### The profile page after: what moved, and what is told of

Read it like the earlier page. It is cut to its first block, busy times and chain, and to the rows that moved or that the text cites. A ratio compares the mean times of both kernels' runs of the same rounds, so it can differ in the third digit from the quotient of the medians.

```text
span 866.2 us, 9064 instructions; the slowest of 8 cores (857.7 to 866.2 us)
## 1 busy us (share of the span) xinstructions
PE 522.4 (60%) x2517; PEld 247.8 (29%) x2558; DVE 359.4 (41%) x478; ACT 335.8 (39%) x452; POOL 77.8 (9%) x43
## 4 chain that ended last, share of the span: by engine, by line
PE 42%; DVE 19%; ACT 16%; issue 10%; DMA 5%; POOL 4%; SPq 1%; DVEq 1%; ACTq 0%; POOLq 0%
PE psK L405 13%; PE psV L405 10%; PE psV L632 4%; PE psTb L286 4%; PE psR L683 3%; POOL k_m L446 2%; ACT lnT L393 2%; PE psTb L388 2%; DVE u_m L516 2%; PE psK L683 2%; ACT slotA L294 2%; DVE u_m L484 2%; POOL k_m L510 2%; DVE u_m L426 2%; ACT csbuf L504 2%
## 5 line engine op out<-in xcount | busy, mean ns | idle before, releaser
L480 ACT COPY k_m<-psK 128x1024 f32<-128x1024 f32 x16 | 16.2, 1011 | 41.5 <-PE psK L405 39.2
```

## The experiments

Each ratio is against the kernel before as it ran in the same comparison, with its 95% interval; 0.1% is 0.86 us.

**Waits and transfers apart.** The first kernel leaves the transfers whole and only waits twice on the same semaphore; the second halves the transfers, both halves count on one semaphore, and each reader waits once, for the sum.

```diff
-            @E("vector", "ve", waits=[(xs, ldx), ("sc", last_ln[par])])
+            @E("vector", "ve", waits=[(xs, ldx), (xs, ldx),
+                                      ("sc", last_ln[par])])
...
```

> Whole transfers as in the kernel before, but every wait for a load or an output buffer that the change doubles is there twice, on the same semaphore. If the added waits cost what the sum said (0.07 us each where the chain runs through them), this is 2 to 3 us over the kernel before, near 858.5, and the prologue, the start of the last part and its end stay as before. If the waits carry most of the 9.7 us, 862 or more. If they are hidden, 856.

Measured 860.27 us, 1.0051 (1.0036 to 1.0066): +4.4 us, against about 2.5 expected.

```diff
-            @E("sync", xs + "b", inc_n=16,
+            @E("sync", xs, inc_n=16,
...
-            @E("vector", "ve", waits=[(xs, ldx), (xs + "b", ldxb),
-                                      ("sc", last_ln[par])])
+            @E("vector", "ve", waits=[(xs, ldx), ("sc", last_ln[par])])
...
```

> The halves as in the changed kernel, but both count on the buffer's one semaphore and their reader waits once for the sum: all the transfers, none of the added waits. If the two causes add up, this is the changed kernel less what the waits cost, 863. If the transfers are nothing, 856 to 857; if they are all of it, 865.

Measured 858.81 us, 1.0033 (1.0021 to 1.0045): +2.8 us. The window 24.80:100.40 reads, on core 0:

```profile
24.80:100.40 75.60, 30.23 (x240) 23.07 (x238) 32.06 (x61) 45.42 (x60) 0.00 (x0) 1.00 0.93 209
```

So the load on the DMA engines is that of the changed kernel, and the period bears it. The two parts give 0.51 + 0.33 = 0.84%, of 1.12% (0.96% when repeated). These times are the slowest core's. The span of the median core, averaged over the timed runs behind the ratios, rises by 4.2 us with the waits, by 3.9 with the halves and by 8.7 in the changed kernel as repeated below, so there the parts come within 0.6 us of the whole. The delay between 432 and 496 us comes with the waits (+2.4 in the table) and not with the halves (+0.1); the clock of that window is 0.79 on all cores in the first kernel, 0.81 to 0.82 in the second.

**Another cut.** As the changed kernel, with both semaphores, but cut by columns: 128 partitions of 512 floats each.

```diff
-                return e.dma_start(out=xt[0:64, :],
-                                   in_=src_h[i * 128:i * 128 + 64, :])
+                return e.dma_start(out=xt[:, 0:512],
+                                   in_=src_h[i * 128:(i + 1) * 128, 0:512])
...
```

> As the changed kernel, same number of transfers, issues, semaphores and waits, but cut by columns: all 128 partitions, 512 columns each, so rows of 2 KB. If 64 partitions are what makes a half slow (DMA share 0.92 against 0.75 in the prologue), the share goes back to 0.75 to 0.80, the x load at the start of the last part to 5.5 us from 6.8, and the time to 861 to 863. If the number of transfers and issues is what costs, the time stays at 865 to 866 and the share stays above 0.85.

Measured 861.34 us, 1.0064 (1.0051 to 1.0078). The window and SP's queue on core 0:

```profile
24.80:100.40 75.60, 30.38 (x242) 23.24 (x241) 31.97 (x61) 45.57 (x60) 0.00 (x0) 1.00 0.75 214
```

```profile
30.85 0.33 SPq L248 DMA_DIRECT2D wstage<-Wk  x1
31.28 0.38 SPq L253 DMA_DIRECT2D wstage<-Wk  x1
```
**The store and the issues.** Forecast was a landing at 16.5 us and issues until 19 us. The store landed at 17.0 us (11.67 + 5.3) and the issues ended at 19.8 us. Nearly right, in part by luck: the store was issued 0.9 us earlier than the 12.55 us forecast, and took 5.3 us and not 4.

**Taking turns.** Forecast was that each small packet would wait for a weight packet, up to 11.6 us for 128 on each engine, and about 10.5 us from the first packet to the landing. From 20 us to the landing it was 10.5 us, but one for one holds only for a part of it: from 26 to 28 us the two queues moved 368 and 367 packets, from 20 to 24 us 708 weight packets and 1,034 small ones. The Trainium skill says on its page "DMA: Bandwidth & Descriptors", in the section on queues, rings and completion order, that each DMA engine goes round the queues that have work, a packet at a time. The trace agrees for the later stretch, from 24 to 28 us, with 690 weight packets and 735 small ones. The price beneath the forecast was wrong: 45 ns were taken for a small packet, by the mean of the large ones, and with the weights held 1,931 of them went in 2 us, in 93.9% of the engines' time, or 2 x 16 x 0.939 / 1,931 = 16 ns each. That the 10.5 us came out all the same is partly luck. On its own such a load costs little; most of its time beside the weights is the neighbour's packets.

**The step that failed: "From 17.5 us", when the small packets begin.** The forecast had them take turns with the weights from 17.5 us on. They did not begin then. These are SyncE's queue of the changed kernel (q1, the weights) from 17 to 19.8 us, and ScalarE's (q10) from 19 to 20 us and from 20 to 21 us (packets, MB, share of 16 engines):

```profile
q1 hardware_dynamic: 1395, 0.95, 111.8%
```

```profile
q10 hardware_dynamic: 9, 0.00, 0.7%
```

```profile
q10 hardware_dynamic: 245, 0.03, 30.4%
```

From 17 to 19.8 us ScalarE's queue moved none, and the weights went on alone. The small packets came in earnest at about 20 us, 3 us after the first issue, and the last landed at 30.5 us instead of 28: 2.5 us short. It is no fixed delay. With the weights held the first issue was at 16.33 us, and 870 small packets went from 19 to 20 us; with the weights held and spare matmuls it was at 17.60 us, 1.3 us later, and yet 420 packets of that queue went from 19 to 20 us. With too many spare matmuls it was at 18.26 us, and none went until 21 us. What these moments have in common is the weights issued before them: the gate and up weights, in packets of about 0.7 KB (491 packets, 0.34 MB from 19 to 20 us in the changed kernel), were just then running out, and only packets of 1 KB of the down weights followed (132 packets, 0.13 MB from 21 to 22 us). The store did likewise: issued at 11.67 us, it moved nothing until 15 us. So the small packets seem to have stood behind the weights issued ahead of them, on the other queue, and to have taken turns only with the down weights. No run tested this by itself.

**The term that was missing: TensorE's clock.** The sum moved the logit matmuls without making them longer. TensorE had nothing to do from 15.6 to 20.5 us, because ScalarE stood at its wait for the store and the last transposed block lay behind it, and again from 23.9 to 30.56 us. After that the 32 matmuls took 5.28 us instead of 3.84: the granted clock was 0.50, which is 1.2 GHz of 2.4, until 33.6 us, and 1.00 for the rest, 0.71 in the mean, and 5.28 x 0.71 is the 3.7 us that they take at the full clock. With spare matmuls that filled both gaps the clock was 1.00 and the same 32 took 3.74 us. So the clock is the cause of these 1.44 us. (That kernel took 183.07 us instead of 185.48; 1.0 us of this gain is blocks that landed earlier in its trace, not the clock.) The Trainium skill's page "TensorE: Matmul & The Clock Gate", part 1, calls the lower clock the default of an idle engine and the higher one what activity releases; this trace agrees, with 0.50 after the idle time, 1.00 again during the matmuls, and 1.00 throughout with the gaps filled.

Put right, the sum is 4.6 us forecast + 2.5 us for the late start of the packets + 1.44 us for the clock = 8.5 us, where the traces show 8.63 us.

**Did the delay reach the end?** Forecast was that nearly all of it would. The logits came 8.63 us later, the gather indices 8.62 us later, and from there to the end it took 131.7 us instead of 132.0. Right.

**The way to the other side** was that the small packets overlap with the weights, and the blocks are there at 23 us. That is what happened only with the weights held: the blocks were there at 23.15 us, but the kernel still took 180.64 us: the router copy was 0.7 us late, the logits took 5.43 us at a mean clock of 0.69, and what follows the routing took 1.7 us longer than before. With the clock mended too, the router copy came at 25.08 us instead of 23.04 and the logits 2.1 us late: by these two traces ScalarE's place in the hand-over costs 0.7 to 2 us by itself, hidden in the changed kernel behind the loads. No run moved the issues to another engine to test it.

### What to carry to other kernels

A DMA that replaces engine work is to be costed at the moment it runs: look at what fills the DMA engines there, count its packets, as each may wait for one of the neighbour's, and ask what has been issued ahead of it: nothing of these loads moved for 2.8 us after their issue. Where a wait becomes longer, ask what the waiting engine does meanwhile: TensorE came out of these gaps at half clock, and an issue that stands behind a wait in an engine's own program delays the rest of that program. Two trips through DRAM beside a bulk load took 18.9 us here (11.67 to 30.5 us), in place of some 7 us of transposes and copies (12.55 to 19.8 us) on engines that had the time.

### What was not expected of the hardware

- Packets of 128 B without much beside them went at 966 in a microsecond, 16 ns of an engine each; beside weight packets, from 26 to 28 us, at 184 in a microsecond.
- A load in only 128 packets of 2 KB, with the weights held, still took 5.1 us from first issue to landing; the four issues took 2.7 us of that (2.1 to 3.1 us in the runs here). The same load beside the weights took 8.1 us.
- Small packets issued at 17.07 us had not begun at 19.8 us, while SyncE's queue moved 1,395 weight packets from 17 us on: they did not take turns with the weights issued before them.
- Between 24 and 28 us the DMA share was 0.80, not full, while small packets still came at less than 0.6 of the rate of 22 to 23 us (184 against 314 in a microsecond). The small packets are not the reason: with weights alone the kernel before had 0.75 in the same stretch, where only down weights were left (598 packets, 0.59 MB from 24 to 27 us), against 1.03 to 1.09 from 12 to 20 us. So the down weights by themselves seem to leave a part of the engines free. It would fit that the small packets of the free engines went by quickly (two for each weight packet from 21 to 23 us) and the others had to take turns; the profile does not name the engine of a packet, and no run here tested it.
= = =
### WHAT IS NEEDED
Give nothing but the number of lines in the entries that include "added".

### SOLVED PROBLEM
2